Как-то то, что Светлана слышала на площади, расходилось с тем, что говорил Кошка. Матвею верить хотелось больше. Она заставила себя повторить вопрос:
— И все же, если кромешник выгорел, то что с ним будет дальше?
— Если он выгорел, то переболеет, сгорит в благости и… — Кошка, еще будучи живым, любил делать паузы, чтобы Вета сама искала ответ, чтобы думала, размышляла, только его уроки не пошли ей на пользу. Они научили её обратному: каждый раз сомневаться и гадать, а есть ли другое решение? Более правильное. Более справедливое. Идеальное.

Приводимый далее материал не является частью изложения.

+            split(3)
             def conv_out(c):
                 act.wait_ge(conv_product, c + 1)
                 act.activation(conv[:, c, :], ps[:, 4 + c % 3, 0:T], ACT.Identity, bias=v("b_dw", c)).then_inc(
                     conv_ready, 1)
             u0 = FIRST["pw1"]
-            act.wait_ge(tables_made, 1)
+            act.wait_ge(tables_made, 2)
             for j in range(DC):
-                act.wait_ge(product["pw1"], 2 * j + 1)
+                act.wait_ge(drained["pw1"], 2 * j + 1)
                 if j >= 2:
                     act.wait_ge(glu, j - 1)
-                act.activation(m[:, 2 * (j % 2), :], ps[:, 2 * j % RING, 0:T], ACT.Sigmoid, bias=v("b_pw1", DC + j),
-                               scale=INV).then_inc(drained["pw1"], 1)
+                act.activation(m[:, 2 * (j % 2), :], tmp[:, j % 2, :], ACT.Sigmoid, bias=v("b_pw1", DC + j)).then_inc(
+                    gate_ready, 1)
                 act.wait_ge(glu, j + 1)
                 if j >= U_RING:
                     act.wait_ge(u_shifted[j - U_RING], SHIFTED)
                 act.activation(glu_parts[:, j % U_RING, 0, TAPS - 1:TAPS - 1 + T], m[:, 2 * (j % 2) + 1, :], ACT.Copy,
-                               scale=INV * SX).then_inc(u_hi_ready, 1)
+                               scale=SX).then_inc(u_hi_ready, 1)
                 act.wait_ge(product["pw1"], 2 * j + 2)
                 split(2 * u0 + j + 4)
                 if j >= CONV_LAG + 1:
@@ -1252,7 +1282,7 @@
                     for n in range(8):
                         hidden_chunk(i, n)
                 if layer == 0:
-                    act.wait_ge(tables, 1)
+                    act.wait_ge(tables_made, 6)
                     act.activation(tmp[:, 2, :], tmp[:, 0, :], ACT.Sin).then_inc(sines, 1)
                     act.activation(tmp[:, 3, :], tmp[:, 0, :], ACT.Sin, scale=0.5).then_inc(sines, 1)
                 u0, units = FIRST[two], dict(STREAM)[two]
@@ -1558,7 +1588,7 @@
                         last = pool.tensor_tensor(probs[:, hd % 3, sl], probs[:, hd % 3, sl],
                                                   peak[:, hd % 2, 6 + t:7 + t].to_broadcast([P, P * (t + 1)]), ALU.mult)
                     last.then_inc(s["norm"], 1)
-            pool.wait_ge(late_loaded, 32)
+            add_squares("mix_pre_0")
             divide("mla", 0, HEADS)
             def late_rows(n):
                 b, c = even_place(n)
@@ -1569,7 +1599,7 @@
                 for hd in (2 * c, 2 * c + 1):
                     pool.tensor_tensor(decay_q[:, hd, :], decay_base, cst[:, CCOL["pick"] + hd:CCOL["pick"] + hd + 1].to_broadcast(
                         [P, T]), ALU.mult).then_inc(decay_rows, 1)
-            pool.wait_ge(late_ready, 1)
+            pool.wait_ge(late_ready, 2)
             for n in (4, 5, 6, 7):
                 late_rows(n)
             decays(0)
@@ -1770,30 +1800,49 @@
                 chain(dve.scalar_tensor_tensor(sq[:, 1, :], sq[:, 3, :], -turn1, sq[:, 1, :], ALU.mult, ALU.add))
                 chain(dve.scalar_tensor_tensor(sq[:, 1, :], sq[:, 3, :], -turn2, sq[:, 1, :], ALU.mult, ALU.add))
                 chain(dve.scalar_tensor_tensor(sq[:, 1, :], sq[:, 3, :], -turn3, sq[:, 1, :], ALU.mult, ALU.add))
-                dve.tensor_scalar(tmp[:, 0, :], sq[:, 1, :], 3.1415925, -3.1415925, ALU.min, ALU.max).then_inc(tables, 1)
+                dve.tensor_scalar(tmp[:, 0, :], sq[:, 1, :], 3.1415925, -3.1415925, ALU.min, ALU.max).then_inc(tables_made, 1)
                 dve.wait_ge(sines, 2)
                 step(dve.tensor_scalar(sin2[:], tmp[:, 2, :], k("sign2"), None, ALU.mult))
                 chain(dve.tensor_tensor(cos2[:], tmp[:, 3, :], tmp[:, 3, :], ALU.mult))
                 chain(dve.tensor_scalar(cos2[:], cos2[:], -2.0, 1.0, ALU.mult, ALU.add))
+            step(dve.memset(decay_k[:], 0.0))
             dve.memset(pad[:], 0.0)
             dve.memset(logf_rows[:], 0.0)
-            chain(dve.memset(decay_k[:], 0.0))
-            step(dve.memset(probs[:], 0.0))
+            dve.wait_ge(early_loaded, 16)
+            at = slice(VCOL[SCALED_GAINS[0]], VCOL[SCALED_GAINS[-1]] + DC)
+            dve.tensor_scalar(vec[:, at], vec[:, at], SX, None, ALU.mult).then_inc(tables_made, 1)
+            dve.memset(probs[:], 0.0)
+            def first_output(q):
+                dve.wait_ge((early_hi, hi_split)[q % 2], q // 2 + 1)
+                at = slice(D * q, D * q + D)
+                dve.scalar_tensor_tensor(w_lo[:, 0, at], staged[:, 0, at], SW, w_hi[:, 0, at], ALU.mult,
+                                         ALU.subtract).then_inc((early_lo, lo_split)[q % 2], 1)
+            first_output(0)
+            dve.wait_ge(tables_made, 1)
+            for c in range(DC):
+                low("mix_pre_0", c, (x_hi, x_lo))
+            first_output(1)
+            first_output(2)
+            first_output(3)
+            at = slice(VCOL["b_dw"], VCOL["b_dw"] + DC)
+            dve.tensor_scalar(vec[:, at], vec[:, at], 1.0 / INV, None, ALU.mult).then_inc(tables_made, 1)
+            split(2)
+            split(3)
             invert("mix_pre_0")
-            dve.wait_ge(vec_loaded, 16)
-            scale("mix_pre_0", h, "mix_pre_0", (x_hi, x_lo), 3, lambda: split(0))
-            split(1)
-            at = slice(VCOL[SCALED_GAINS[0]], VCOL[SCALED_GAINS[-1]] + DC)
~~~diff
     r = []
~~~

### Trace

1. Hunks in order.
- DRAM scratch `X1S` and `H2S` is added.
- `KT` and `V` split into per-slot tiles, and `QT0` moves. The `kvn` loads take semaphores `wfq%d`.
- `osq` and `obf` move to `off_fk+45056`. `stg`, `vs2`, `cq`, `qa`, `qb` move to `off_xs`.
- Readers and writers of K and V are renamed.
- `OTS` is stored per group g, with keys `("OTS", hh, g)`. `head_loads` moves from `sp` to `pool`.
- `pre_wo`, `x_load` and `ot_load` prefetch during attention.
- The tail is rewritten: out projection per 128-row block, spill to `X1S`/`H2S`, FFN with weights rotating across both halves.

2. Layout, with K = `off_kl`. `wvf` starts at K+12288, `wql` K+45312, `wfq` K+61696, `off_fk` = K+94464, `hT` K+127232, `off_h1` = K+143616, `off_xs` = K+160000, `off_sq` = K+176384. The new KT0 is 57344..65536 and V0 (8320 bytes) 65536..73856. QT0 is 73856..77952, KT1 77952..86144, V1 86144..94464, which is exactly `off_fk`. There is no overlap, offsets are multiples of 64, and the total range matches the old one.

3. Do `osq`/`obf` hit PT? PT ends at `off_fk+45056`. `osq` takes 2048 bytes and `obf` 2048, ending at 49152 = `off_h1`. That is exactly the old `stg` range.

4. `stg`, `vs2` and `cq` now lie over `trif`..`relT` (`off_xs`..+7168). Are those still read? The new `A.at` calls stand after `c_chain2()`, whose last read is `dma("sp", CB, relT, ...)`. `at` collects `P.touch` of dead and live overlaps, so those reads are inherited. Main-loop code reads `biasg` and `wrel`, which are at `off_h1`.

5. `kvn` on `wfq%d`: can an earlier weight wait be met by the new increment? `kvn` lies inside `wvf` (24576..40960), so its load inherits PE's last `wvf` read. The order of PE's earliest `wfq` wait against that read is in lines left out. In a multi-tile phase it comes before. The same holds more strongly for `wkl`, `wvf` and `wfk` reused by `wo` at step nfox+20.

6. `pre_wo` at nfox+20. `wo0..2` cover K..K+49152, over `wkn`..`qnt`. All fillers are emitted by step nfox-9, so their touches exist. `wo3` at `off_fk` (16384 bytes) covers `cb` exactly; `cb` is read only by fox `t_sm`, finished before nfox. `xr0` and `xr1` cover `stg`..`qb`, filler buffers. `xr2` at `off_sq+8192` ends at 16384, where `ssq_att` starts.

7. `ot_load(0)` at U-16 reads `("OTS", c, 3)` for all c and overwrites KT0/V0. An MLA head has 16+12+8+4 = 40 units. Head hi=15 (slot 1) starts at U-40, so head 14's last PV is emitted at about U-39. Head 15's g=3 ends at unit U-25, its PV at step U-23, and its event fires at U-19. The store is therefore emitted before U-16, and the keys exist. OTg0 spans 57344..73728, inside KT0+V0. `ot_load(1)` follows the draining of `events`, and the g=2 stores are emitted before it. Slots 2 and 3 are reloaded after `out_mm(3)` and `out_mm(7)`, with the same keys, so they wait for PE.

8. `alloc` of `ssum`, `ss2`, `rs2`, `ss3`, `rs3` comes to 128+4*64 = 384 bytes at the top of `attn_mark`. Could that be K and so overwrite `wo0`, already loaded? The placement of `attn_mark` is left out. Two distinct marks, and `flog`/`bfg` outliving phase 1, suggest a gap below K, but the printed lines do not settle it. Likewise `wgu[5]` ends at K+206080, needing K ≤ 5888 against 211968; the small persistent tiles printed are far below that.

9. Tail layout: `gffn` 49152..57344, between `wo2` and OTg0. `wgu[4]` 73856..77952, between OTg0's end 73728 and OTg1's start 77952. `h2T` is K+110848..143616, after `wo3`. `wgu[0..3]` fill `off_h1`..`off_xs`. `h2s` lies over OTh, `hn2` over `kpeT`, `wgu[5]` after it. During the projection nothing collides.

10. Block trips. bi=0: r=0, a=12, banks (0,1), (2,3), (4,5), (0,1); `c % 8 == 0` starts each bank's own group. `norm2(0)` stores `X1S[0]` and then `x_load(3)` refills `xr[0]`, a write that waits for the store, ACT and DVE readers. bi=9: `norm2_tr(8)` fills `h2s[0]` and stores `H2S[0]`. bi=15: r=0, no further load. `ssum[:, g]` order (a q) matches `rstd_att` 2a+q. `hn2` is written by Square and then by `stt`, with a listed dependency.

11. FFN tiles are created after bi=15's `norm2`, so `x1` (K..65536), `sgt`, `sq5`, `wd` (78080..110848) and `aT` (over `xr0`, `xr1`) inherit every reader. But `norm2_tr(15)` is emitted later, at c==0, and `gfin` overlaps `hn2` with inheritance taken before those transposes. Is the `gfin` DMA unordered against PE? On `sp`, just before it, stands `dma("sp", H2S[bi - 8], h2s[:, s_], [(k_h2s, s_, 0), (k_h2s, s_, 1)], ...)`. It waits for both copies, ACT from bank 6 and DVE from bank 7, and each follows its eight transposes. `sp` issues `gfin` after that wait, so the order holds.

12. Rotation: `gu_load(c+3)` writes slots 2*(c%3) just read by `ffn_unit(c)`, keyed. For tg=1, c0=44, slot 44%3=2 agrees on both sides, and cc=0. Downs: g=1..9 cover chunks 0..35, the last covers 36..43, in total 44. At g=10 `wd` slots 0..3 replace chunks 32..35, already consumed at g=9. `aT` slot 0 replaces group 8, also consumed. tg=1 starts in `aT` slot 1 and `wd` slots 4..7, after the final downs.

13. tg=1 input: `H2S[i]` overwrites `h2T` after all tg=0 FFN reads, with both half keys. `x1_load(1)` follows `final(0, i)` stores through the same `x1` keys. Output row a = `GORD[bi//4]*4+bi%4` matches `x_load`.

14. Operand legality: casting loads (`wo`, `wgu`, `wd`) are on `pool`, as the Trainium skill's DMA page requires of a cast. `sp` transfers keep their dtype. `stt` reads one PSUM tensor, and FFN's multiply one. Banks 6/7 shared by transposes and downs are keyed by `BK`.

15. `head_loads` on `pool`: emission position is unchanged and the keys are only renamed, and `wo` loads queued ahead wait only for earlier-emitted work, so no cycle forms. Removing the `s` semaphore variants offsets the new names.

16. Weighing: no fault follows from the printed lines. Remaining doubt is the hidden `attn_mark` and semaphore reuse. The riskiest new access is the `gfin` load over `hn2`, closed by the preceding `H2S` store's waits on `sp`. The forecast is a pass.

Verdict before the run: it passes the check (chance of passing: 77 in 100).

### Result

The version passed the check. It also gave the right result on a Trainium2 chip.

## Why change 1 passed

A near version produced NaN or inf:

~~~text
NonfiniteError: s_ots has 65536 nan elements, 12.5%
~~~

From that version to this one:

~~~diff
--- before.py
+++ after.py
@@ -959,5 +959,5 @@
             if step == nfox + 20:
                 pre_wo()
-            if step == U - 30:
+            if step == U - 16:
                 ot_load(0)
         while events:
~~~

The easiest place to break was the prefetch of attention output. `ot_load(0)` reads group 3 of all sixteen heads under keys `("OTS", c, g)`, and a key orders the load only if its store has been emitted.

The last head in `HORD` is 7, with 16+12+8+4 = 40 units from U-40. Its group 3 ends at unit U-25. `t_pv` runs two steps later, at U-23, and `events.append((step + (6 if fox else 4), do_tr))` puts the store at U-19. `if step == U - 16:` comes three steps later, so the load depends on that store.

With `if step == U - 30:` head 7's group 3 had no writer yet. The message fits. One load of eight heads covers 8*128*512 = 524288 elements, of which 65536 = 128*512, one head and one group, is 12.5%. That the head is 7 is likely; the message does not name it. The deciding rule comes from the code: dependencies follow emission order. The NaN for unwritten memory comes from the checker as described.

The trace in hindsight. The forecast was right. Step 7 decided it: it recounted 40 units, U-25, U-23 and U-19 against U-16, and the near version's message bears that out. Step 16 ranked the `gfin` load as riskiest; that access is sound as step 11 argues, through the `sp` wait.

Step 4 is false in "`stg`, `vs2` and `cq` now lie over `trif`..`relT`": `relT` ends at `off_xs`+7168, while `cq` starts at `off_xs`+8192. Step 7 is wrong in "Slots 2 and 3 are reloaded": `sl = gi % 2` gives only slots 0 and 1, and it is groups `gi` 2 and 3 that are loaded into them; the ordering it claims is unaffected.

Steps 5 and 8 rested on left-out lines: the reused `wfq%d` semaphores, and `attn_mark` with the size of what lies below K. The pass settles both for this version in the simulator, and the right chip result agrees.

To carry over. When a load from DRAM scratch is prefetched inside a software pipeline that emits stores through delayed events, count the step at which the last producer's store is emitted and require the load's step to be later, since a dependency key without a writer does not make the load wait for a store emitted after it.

— И…? — она бы сама сказала ответ, но тогда змея не укусит свой хвост.
— Кем, по-твоему, может стать тот, в ком сгорело все нечистое?
— Человеком?
Орать и ругаться на Сашку уже не хотелось. Хотелось одного: узнать, какого черта это неизвестно самим кромешникам⁈ Потом она вспомнила, что без имени Саша не поймет, что происходит. И она сама не поймет. Она бывает недогадлива.
— Сашка — идиотина, — ласково сказала она. — Он станет человеком.
— Именно. И не смотри так гневно. Кромешник, рискнувший всем ради людей, выгоревший и знающий, что исчезнет в нигде, без права на загробное существование, заслуживает награды. Тебе так не кажется? В твоем кромешнике сгорит все нечистое, и он обретет душу за служение людям…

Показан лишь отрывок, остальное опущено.